Tabboo! (né Stephan Tashjian) (b. 1959, Leicester, MA; lives and works in New York) has been a leading voice of the queer underground in New York since the 1980s. His whimsical illustration style—inspired in part by his collection of puppets—was first used for performance posters and flyers for his drag act. Since then, his paintings have mined a range of historical references including ancient Greek motifs, the vibrant visual culture of the Weimar Republic, psychedelic patterns, calligraphic text, punk-collage strategies, and the performative personas of drag, theater, and nightlife. The selection of works presented at Dallas Contemporary spans four decades of Tabboo!’s oeuvre, spanning some of his earliest flyers for drag performances at the cult Pyramid Club in the East Village in the early 1980s, to his distinctive calligraphic text pieces in which he inscribes himself within a cannon of queer cultural luminaries, to more recent figurative paintings that evoke puppet shows featuring animal and human characters that are part of Tabboo!’s personal pantheon.

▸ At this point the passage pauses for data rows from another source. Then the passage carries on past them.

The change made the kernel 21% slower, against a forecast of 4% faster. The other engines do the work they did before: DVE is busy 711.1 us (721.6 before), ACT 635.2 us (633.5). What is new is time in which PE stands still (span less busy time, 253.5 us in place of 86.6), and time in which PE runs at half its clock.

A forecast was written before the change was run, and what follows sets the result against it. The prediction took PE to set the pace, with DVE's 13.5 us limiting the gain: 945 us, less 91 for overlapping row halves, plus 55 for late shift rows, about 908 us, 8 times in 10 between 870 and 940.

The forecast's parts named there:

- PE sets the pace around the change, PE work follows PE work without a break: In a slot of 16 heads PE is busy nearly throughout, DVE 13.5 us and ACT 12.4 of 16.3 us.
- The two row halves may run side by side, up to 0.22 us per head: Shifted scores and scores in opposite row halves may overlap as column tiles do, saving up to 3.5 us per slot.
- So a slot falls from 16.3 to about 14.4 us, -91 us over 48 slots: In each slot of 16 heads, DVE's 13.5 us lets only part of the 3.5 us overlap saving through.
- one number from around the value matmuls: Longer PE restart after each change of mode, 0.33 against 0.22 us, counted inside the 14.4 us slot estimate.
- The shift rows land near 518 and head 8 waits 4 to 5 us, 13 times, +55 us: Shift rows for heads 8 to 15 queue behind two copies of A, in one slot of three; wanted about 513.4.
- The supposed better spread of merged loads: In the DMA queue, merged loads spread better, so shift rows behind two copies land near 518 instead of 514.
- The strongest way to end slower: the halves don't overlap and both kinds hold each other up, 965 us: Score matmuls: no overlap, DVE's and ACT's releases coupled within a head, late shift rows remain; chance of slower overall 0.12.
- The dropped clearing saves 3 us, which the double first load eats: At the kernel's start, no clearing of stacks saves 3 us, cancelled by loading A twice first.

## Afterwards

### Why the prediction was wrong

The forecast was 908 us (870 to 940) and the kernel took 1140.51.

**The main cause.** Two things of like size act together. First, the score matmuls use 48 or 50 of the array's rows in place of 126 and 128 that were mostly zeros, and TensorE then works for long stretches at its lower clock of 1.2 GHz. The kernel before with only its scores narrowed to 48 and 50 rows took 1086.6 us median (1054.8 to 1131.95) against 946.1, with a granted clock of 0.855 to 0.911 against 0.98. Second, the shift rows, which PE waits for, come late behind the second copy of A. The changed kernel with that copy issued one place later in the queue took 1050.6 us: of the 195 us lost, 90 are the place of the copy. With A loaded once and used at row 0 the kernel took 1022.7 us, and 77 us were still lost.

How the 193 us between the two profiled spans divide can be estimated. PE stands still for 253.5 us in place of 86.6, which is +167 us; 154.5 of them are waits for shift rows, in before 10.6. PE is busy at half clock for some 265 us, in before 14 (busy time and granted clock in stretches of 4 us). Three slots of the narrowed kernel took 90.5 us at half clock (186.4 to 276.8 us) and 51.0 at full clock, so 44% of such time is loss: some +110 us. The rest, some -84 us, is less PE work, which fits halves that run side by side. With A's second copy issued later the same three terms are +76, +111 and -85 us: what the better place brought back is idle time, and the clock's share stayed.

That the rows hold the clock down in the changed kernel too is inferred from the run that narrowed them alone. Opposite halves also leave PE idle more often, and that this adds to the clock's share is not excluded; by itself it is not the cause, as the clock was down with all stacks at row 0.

Umar Rashid also known as Frohawk Two Feathers (b. 1976, Chicago, IL; lives and works in Los Angeles, CA.) has created an epic decolonized history of the Americas in his paintings as well as his poetry, writings and performances. Inserting Black, Brown and First People protagonists into his imaginative alt-history paintings, Rashid has conjured the vast narrative of the Frenglish Empire (1648-1848) in which he recasts the histories of European colonization and autonomous indigenous nations in North America. His visual narratives slyly combine an array of art historical tropes from French, English and Dutch history paintings to the Ledger Drawings of the Plains Indians mashed up with cartoony figurative elements and anachronistic references to contemporary popular culture. Made especially for Dallas Contemporary, Rashid will create a new chapter of his grand historical narrative. Set at the turn of the 18th century, his story will center on a band of Black and mixed race “free radical” rebels in what today is called North-Central Texas, but was then known as Nueva España. In a series of six large scale paintings, this band of roving rebels spread their liberatory struggle and ancient regime change across the landscape, they are depicted encountering Numunuu (Comanche) tribes people as well as European settlers.